Josh and Duke stayed on either side of me as I walked up the steps to the stage, and Denisov put her hand on my shoulder.
This just might be scarier than everything I’d seen in the last twelve hours.
“Brooks.” She spoke to the whole room. “Morales organized some of this for your Grandfather—a remembrance ceremony that should have taken place the moment you got here.” She extended her hand to the front row, where women and men at least sixty years old stood. “But we never did this for your mother.”
The front row on each side stepped toward the stage and formed a chain of hands that led straight to my shoulders. Ria’s was on my left. Nate was just behind her with Freddy and Miranda on the other side. Everyone in the chapel clasped hands and bowed their heads.
I held my breath and tried not to let my muscles twitch, unsure what was going on.
“We remember Solomon Brooks—beloved leader, father, grandfather. We remember Ava Brooks—beloved friend, student, and mother.”
The words echoed off the stone walls, and I opened my eyes wide as electricity latched on to the back of my neck and flashed image after image across my mind—a slide show of unfamiliar memories and beauty that sent tears running down my cheeks before I even realized I was crying.
Grandpa in front of a group giving a speech, leading them into battle, teaching a class.
My mom walking in the courtyard, praying in this chapel.
I blinked, and my heart fluttered against my ribs. A rainbow of essence intertwined in mid-air above the congregation’s heads. They all still had hands clasped, lips turned up in smiles with their eyes closed.
I closed my eyes again and saw a hundred lifetimes of memories of my mom and grandpa. Each second that passed meant a hundred more images, and some not even of them, but of the world, of the stars and ocean and mountains.
And then it stopped.
I looked up and the whole room shouted, “We remember!”
I laughed, unable to hold it in any longer, and wiped my cheeks. I could feel each image, each shared memory draining from me, but it was enough. I’d never seen Grandpa or my mom like that, never known them like the rest of these people had.
It was enough.
Nate and Ria pulled me off to the side as Denisov took the center podium again.
“Are you ok?” Ria asked, her face two inches from mine.
Josh stood next to her, a grin crinkling all the way up through his eyes. “I told you it’s better with more people.”
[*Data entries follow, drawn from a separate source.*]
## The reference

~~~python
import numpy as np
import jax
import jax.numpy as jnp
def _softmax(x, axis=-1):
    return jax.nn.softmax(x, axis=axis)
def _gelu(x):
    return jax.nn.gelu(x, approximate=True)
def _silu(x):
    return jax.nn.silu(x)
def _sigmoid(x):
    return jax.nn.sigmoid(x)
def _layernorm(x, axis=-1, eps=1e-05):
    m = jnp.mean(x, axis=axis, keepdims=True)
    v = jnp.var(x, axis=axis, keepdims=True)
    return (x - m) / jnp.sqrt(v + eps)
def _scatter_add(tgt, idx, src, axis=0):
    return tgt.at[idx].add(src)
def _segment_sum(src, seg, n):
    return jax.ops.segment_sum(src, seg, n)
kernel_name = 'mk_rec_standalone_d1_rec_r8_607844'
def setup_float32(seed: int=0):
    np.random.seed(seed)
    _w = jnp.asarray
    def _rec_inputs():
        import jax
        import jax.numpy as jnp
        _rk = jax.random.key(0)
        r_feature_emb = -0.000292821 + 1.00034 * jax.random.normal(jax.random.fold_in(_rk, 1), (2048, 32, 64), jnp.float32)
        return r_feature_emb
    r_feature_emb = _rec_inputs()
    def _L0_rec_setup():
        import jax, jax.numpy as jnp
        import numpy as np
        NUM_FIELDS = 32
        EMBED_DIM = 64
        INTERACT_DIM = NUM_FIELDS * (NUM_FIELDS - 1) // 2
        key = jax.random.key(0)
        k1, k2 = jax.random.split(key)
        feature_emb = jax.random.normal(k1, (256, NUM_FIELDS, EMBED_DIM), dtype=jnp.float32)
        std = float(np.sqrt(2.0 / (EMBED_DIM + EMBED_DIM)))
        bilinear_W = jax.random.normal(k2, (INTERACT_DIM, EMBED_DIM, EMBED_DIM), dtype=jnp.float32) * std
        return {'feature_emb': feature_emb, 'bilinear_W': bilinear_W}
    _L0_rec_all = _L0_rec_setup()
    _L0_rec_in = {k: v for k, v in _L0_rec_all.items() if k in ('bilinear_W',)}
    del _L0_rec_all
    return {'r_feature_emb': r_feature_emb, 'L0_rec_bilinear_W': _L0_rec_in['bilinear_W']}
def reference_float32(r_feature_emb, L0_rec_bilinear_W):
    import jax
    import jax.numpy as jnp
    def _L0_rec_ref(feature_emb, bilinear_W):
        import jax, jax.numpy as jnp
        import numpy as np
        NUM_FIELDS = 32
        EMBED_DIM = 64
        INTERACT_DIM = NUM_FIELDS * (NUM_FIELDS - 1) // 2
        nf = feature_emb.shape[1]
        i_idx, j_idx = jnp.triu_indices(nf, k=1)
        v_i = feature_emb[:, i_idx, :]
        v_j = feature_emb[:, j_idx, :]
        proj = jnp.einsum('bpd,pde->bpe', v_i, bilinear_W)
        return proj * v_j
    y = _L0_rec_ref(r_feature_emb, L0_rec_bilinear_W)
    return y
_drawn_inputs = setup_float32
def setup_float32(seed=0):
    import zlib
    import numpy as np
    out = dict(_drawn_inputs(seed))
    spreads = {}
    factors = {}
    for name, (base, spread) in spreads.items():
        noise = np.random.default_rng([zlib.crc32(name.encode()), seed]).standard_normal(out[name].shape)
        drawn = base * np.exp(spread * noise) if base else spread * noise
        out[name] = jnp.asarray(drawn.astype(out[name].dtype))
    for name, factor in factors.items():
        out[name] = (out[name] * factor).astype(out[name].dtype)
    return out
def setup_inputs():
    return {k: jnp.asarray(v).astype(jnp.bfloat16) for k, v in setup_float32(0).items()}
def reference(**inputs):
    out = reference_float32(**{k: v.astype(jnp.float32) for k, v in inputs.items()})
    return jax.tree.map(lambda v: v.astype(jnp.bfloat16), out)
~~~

I laughed, every part of me a light breeze.
“Where were you?” asked Nate, arms crossed, already back to his old self.
“Thank you all for coming here on such short notice,” Denisov said, her voice echoing through the microphone. “We are at a crossroads in relations with the Babylonians. A hell mouth has been opened. Many of our own have been attacked.” She extended a hand to the Tercets and the group gathered around me. Duke stood off to the side somewhat awkwardly with Morales, Finkelstein, and Wright. Morales was all knots under her loose-fitting dress and sweater.
“And some time ago, all traces of the coming battle vanished. We do not know why, but we must prepare, nonetheless.” Her voice remained steady. “Each of you will be given a section of the city to patrol throughout the coming day. Armor is to remain on at all times. We must wait for the first strike before we can defend.”